ある年の瀬の午後。東京・K市の老舗喫茶室の地下席で。私は背中を丸め、熱いココアをすすりながら、とある会の開始を待っていた。

隣には今日誘ってくれた友人がいるが、ガタつくテーブルを3つ繋げ、ぎゅう詰めに座っている他の10人のうち、私達以外は全て老紳士だった。しかも互いに顔見知りらしい。そして誰もが三島由紀夫の『金閣寺』の文庫本を携えている。来た順で奥から座り私がちょうど真ん中だ。これはきっと会の終わりまで中座できない。

時勢により全員マスクで顔の上しかわからない。老紳士達は防寒第一で、黒や紺のダウンにマフラー姿だ。ざっくり編んだニット帽を被ったままの人もいる。しかし彼らの目の奥には、これから宝探しに出る少年たちのような光が宿っていた。それがあからさまでないように、大人の佇まいに巧みに隠してはいるが。

今日は『金閣寺』の読書会だ。三島はあまり好きじゃないけれど『金閣寺』は別だ。美そのものと全面対峙できる貴重な機会だ。私こそ心ときめいているじゃないか。年齢こそ違えど誰もが同じスタート地点に集まっている。そしてまもなく始まる精神の旅への離陸を、いまかいまかと楽しみに待っているところだ。ちなみに友人は、この中の1人と以前、仕事上の付き合いがあったのだという。互いに純文学マニアだということがわかり、3年前からこの読書会に参加させてもらっていると。今日、私は「あなたの好きな『金閣寺』だから」ということで、見知らぬ人たちの輪に混ぜてもらったというわけだ。

「いやー難しいね」
「まあミシマはね・・・」
「もう一度読みたかったけど、最近忙しくてさ」
「師走だもん、しょうがないさ」
読書会(だけじゃなく日本社会)にありがちな、男2人のけん制タイム。とはいえ、すぐ隣を陣取るところを見るに、もともと気が合うのだろう。

最奥にいる2人は、白磁器のコーヒーカップに手を伸ばしつつ、手持ち無沙汰にページをパラパラ繰っている。うまく暖房が行き届かないのか、寒そうに腕組みしながら話し始めた。
「しかし、こんなこと普通します?」
「放火ね。しかも動機が”美への嫉妬”でしょ?」
「聞いたことないよね」
「実際の犯人もそう言ったの?」
「いや、違う。これは三島の創作」
「また高尚な芸術論だ」
「僕、キホン芸術はわからないってスタンスで生きてる」
「変にわかるって言う奴より正直でいいよ」
「だから今日は皆の意見を聞くのが楽しみなの」
「うん。でも三島はよくこれを小説にしたよ」
「こんなことテーマにした話もないわな」

・・・ざわつき。

うわさ。

人々の囁き声。

ああ、あの作品の始まりみたいだ。

もうひとつの、
美への嫉妬が動機の殺人の物語

「あの…あります」

思わずココアを中断した。
心の中、私は喫茶室の中心で高らかに叫ぶ。

ありますよ、

「アマデウスが!」

音楽が、鳴り響く。

とまあ、こんなある日の読書会シーンから初めてしまいました。ひとしきり「アマデウス」のオープニングに使われた交響曲第25番第1楽章が切り裂くように駆け巡ったところで、さて本題に。

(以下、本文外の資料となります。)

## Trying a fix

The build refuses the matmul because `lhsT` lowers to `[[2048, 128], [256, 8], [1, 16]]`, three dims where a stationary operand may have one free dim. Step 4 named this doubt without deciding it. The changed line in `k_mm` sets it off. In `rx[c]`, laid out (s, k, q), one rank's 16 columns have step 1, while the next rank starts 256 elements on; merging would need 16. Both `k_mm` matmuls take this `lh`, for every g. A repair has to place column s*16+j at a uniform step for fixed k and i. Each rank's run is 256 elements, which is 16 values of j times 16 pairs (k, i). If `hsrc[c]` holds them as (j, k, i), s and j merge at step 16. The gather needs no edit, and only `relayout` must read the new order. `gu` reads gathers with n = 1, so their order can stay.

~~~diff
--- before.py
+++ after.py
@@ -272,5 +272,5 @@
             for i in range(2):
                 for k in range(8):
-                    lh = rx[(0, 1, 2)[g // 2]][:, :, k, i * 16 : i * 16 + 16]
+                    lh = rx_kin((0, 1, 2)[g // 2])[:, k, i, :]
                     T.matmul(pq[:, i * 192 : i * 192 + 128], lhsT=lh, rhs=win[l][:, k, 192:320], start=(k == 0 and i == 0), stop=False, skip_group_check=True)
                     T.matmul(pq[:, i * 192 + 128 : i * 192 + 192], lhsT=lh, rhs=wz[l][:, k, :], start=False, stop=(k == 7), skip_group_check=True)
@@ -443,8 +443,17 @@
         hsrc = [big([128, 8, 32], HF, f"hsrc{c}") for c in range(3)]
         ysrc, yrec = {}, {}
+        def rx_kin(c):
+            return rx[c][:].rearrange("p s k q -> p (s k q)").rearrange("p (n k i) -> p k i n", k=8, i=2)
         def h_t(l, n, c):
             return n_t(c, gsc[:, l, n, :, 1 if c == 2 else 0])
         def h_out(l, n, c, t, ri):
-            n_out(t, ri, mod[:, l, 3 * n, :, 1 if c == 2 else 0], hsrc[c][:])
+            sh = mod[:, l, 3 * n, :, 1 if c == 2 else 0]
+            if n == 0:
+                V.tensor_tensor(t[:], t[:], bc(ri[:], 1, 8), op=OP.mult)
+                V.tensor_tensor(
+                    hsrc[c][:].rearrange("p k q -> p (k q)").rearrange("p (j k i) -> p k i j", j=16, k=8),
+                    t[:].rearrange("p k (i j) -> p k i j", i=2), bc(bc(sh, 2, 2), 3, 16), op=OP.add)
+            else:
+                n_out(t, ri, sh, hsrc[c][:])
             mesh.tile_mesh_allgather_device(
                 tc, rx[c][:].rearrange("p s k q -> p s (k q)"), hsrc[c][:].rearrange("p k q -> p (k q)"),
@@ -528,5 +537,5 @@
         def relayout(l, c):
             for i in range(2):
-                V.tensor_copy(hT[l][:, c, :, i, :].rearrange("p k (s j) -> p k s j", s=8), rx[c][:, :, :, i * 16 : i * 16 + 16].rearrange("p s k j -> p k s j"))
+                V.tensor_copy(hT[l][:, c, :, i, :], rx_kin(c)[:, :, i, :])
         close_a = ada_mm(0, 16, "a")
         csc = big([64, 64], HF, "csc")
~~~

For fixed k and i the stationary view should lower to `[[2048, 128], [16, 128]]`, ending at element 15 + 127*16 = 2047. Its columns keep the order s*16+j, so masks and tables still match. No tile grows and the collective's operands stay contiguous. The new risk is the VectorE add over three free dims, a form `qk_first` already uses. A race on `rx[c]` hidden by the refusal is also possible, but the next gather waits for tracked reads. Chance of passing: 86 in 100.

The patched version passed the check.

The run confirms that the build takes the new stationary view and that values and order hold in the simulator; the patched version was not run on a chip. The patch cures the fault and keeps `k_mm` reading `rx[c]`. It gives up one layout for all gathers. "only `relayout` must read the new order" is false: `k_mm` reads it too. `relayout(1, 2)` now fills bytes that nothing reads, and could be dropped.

今日は「美への嫉妬」しかも、誰かの美しさとかではない美そのものへの嫉妬という、あまり聞いたことのない動機により身を持ち崩す主人公を描いた東西2つの物語、三島由紀夫の『金閣寺』そしてペーター・シェーファーの『アマデウス』同じキーワードから同時紹介していきたいと思います。

①あらすじ

三島由紀夫の『金閣寺』は、1950年(昭和25年)7月2日未明に起こった「金閣寺放火事件」をもとに、犯人・溝口(実際の犯人は当時金閣寺の見習い僧侶で大学生の林承賢)が犯行に至るまでの経緯を追った小説です。

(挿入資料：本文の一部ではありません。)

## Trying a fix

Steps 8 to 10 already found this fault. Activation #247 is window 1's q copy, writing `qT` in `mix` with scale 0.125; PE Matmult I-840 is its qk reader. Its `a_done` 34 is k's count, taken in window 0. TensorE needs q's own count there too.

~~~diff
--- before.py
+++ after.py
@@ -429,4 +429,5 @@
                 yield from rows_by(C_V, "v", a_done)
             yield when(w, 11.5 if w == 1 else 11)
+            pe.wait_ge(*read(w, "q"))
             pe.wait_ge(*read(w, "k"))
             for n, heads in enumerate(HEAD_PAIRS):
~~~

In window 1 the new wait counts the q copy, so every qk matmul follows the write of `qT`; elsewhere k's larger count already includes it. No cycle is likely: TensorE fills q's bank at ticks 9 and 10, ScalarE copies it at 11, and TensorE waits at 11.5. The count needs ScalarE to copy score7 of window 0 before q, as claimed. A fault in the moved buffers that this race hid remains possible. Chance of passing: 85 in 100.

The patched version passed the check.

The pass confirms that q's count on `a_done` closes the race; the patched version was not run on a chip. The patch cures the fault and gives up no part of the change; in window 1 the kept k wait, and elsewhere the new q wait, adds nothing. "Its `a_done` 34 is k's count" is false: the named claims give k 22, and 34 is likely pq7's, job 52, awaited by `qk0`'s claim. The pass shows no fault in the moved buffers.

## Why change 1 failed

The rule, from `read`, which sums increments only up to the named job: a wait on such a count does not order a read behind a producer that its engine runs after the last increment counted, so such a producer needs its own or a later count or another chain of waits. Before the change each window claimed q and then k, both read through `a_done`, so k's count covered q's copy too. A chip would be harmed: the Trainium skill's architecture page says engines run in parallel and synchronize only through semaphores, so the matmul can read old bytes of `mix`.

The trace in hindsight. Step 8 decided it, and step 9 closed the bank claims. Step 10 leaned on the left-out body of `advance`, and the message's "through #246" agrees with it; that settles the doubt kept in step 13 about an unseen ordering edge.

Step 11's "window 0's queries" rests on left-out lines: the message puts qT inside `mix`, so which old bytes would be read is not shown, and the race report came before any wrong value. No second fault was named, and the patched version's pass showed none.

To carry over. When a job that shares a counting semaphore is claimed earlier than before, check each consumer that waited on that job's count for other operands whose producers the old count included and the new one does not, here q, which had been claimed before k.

福井のしがない雇われ僧侶のもとに生まれた溝口は「金閣寺ほど美しい寺はない」と繰り返す父の言葉を聞いて育ち、漠然と「金閣=この世の最高美」という価値観を形成していきました。溝口は美に憧れていました。それというのも、自身が元来の吃音症だったからです。吃ってしまうことで周囲とのコミュニケーションに「嫌な時差」を生じさせてしまう醜い自分。言いたいことが他者に滑らかに伝わらないという生きづらさは、まっすぐな気持ちをひねくれさせ、思いを誰にも共有せずに内に籠らせていくようになります。

やがて10代半ば、縁あって金閣の見習い僧侶になった溝口。しかし彼は(傍からみれば)こんなラッキーな境遇に感謝するどころか、さらに「最高に美しい金閣 VS 最高に醜い自分」という対立構造を心の中に作り上げます。もはやこれが彼の生きるモチベーションでした。その頑固なまでのこだわりは、友人の助言すら耳に入りません。彼にとっては女性などは「不可解かつ恐るべき下等生物」です。自分(と他者)への嫌悪、僧侶として出世できるかという将来への不安。その頂きにそびえ立つ「金閣」という圧倒的存在。彼は金閣に焦りやプレッシャーを感じるようになります。そしてついに、こんな想念に取り憑かれ始めます。「金閣を焼かねばならぬ」

一方の『アマデウス』、こちらはイギリスの劇作家ペーター・シェーファーによって書かれた舞台脚本です。何といっても1984年の映画化が、この作品を決定的にメジャーなものにしました。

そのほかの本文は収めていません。